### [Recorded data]
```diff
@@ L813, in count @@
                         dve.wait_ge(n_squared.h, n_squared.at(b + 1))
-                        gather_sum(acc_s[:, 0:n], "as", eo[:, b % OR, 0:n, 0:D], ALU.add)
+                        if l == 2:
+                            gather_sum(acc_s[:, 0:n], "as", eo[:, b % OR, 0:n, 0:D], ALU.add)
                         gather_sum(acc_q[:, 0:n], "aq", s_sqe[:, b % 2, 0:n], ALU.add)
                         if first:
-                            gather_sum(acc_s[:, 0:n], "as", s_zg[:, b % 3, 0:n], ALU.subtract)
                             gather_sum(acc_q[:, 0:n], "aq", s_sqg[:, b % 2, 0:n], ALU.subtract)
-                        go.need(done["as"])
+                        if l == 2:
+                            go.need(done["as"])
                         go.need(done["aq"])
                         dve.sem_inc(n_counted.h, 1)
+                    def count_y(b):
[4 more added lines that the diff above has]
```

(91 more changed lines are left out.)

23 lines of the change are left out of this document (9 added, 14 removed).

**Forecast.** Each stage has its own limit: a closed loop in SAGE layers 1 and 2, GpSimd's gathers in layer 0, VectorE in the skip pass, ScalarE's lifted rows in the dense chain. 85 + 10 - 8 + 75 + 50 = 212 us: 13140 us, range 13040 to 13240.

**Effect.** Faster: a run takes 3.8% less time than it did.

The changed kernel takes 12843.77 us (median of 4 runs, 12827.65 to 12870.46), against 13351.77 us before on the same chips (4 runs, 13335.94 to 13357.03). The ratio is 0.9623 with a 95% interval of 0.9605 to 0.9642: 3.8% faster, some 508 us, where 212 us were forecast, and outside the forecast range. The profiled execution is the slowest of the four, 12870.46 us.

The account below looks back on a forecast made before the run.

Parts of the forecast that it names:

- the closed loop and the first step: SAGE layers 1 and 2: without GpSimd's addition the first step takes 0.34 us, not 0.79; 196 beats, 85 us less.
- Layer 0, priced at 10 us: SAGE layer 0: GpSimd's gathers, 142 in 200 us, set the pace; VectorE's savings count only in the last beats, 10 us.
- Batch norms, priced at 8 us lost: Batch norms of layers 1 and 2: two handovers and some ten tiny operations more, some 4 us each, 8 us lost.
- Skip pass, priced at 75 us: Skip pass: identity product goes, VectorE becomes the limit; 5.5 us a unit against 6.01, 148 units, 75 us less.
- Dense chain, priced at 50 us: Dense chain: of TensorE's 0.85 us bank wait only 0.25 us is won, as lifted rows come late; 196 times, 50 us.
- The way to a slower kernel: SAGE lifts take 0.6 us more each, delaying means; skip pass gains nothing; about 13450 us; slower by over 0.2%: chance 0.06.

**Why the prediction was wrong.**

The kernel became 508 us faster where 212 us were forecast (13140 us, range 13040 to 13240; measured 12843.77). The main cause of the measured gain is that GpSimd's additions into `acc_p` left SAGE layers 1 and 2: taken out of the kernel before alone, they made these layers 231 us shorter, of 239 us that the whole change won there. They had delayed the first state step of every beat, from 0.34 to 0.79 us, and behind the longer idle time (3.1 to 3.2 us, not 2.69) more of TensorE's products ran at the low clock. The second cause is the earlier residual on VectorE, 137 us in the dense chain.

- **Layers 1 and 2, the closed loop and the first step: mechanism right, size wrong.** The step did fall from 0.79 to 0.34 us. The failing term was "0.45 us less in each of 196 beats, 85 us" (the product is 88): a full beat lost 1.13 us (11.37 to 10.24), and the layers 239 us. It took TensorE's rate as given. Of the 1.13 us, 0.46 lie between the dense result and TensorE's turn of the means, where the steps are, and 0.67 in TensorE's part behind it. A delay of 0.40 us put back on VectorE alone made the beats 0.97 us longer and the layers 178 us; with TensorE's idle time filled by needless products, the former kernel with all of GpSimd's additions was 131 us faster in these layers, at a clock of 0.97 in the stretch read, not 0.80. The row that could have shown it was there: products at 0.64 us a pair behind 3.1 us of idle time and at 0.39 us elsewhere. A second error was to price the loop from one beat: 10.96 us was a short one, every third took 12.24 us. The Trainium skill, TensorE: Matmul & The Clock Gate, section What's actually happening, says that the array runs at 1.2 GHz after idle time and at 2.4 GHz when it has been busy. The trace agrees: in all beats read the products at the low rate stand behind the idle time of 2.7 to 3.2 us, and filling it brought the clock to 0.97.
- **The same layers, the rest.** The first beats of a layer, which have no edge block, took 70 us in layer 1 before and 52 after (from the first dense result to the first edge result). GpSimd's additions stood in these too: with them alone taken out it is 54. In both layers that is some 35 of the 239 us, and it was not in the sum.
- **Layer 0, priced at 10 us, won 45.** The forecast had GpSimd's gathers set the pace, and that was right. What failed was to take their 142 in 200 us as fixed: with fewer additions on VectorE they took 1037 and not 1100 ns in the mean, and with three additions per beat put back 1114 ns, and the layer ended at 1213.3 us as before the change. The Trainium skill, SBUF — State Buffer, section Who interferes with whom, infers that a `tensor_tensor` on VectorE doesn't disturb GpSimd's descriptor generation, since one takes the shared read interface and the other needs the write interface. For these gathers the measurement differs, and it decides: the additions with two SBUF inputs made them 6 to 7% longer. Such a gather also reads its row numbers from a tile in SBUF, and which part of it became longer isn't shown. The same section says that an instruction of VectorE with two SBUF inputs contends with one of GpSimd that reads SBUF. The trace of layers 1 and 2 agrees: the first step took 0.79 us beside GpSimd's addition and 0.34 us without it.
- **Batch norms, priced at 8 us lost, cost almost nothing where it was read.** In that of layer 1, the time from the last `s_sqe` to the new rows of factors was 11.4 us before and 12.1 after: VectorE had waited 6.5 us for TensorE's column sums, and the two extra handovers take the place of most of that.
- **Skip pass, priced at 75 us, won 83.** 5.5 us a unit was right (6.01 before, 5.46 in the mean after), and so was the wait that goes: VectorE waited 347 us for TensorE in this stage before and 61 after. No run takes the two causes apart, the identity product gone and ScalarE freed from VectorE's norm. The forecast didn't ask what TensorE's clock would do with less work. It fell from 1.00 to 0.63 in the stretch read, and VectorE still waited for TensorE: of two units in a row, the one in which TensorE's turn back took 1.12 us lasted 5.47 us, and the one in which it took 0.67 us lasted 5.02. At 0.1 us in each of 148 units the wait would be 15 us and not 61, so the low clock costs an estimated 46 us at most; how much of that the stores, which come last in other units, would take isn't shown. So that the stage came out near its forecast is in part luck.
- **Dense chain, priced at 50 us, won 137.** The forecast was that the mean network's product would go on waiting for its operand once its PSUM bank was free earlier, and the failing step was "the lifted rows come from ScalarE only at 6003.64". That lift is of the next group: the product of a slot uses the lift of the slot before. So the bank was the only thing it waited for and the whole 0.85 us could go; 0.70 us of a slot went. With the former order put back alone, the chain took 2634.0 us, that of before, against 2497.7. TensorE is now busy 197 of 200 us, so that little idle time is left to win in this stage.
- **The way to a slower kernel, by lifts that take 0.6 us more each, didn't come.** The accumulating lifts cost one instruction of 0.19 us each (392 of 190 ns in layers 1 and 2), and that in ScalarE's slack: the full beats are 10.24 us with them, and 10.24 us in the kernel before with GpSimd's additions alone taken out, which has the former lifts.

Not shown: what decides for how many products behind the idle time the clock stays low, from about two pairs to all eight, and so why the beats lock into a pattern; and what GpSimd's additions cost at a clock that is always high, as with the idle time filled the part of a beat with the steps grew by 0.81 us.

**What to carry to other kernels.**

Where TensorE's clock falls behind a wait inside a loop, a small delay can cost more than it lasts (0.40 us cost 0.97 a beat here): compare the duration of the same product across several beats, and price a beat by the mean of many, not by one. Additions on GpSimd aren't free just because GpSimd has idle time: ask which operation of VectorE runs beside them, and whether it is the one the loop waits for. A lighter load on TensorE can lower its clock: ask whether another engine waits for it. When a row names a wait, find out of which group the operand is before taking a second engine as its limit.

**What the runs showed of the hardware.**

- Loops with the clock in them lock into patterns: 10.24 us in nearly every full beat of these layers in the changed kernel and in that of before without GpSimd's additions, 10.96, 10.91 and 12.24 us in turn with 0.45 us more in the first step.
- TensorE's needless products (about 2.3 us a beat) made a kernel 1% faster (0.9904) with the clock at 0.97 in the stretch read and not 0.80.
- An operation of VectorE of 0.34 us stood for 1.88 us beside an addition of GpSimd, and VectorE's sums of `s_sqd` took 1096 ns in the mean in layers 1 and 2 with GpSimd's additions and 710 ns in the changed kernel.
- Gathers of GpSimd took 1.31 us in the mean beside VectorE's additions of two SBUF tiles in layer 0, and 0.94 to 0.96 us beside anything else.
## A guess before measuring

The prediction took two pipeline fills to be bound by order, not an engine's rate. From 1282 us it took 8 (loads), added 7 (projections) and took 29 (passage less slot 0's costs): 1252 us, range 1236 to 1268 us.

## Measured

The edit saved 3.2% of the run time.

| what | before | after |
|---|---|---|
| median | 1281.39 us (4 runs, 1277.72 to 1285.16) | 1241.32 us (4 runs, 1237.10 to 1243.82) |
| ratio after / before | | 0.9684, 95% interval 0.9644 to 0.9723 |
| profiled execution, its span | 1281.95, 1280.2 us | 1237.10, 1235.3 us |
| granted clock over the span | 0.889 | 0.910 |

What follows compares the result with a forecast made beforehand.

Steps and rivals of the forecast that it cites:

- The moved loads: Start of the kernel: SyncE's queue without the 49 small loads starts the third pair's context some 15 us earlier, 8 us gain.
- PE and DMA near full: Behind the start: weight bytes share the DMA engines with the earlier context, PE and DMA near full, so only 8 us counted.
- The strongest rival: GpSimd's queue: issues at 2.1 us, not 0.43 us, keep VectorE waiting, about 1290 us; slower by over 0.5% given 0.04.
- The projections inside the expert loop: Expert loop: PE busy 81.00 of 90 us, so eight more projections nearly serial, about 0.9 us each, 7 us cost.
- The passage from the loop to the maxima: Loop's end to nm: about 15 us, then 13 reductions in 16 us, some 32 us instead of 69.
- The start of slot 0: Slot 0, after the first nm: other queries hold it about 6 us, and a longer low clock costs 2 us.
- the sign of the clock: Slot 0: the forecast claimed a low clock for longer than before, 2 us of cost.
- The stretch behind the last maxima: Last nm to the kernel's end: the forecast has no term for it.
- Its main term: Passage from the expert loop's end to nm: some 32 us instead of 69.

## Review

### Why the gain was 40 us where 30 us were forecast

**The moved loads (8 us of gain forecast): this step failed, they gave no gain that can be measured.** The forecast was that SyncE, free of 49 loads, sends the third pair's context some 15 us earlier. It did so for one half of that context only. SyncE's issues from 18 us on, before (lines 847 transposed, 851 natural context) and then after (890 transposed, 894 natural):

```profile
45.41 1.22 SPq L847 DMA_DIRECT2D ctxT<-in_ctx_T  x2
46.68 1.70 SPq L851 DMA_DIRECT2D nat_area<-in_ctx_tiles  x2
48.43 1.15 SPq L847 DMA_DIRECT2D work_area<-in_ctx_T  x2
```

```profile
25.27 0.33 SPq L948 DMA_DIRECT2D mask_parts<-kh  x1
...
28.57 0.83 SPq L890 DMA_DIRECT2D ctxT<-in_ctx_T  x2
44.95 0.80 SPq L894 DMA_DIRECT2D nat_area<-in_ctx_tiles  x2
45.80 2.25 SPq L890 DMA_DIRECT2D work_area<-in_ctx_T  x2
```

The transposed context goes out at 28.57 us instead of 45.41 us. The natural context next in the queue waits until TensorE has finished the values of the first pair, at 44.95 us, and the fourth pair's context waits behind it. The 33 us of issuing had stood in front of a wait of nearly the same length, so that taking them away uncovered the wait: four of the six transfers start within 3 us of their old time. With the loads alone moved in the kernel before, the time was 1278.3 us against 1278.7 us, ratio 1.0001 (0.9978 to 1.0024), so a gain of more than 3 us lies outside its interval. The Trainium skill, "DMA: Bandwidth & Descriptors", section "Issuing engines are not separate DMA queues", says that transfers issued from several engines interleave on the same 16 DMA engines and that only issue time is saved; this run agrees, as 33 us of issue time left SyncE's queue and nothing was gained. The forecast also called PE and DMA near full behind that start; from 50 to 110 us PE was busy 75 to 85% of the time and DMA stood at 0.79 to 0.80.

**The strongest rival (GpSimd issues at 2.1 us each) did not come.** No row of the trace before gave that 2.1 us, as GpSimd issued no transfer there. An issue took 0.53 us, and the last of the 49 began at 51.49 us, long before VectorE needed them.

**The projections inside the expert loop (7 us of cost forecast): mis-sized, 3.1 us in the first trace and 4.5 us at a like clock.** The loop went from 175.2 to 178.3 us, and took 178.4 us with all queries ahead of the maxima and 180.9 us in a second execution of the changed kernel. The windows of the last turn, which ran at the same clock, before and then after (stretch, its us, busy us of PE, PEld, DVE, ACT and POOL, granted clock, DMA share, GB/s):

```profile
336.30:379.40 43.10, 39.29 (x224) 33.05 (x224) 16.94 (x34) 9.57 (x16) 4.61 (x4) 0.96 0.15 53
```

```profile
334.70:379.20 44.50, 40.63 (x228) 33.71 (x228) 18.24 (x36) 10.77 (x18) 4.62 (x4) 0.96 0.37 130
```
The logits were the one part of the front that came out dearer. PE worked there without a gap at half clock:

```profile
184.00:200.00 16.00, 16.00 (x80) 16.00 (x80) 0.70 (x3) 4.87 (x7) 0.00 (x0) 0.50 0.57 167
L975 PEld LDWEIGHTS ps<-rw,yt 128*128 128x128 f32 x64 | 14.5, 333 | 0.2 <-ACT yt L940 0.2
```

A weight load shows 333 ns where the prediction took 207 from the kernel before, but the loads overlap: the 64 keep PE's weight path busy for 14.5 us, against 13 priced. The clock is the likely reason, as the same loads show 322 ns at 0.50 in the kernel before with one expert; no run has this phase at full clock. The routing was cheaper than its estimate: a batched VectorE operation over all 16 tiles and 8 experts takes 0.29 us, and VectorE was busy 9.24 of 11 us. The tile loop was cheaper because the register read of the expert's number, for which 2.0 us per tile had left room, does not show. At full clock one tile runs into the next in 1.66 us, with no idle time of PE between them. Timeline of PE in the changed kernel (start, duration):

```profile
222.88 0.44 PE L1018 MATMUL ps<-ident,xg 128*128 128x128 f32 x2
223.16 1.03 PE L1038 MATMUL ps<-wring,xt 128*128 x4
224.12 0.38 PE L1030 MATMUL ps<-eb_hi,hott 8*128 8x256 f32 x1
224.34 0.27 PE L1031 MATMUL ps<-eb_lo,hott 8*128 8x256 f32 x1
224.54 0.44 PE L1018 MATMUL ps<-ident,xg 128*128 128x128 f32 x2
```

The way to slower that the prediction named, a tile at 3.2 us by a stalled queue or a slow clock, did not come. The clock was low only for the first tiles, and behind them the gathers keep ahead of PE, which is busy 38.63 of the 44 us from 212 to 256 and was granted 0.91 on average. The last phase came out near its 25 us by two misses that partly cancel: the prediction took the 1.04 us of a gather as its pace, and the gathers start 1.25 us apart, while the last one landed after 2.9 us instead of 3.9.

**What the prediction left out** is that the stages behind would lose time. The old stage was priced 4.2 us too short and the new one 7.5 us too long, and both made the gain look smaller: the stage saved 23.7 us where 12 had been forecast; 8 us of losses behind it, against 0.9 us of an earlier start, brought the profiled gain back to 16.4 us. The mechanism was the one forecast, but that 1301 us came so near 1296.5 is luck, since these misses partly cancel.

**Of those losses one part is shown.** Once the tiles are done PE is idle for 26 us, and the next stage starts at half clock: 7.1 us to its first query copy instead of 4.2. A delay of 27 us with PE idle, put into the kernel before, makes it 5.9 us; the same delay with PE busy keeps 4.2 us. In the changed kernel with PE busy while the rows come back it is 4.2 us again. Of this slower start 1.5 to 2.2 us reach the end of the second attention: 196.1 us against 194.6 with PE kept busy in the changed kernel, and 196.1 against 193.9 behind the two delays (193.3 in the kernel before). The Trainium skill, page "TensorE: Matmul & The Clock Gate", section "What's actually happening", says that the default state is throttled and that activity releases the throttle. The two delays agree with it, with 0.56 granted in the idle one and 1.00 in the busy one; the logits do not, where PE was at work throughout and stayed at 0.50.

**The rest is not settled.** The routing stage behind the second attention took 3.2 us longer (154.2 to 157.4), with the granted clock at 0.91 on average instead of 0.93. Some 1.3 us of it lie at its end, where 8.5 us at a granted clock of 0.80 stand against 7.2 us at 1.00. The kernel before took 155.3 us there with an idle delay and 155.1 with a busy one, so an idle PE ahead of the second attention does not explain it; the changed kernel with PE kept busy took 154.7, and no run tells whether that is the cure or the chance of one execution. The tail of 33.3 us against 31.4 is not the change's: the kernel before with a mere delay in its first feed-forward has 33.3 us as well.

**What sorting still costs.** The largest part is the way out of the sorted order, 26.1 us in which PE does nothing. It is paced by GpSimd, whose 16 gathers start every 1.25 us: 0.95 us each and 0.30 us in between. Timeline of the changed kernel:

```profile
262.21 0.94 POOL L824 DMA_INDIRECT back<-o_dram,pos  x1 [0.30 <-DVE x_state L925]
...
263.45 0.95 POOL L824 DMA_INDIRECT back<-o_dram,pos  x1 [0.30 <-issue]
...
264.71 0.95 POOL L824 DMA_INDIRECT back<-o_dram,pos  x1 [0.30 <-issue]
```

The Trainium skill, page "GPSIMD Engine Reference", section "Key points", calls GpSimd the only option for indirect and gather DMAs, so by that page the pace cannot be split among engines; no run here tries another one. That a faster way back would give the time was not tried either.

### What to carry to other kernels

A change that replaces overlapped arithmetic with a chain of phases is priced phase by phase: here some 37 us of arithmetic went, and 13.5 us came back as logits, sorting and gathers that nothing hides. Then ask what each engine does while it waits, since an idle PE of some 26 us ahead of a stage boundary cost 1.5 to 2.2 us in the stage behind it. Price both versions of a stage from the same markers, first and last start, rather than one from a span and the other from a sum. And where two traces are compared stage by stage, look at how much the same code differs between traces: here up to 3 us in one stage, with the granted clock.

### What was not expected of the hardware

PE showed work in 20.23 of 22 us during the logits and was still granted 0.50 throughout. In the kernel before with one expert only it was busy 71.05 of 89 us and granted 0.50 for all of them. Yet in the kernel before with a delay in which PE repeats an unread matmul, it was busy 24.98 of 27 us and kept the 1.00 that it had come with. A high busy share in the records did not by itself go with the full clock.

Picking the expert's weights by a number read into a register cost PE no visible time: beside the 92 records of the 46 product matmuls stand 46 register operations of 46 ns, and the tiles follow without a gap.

### [Instructions to follow]
Your output should consist solely of the lines from the beginning of the entries through the line containing "than it did.", reproduced exactly.

### [Expected answer]
```diff
@@ L813, in count @@
                         dve.wait_ge(n_squared.h, n_squared.at(b + 1))
-                        gather_sum(acc_s[:, 0:n], "as", eo[:, b % OR, 0:n, 0:D], ALU.add)
+                        if l == 2:
+                            gather_sum(acc_s[:, 0:n], "as", eo[:, b % OR, 0:n, 0:D], ALU.add)
                         gather_sum(acc_q[:, 0:n], "aq", s_sqe[:, b % 2, 0:n], ALU.add)
                         if first:
-                            gather_sum(acc_s[:, 0:n], "as", s_zg[:, b % 3, 0:n], ALU.subtract)
                             gather_sum(acc_q[:, 0:n], "aq", s_sqg[:, b % 2, 0:n], ALU.subtract)
-                        go.need(done["as"])
+                        if l == 2:
+                            go.need(done["as"])
                         go.need(done["aq"])
                         dve.sem_inc(n_counted.h, 1)
+                    def count_y(b):
[4 more added lines that the diff above has]
```

(91 more changed lines are left out.)

23 lines of the change are left out of this document (9 added, 14 removed).

**Forecast.** Each stage has its own limit: a closed loop in SAGE layers 1 and 2, GpSimd's gathers in layer 0, VectorE in the skip pass, ScalarE's lifted rows in the dense chain. 85 + 10 - 8 + 75 + 50 = 212 us: 13140 us, range 13040 to 13240.

**Effect.** Faster: a run takes 3.8% less time than it did.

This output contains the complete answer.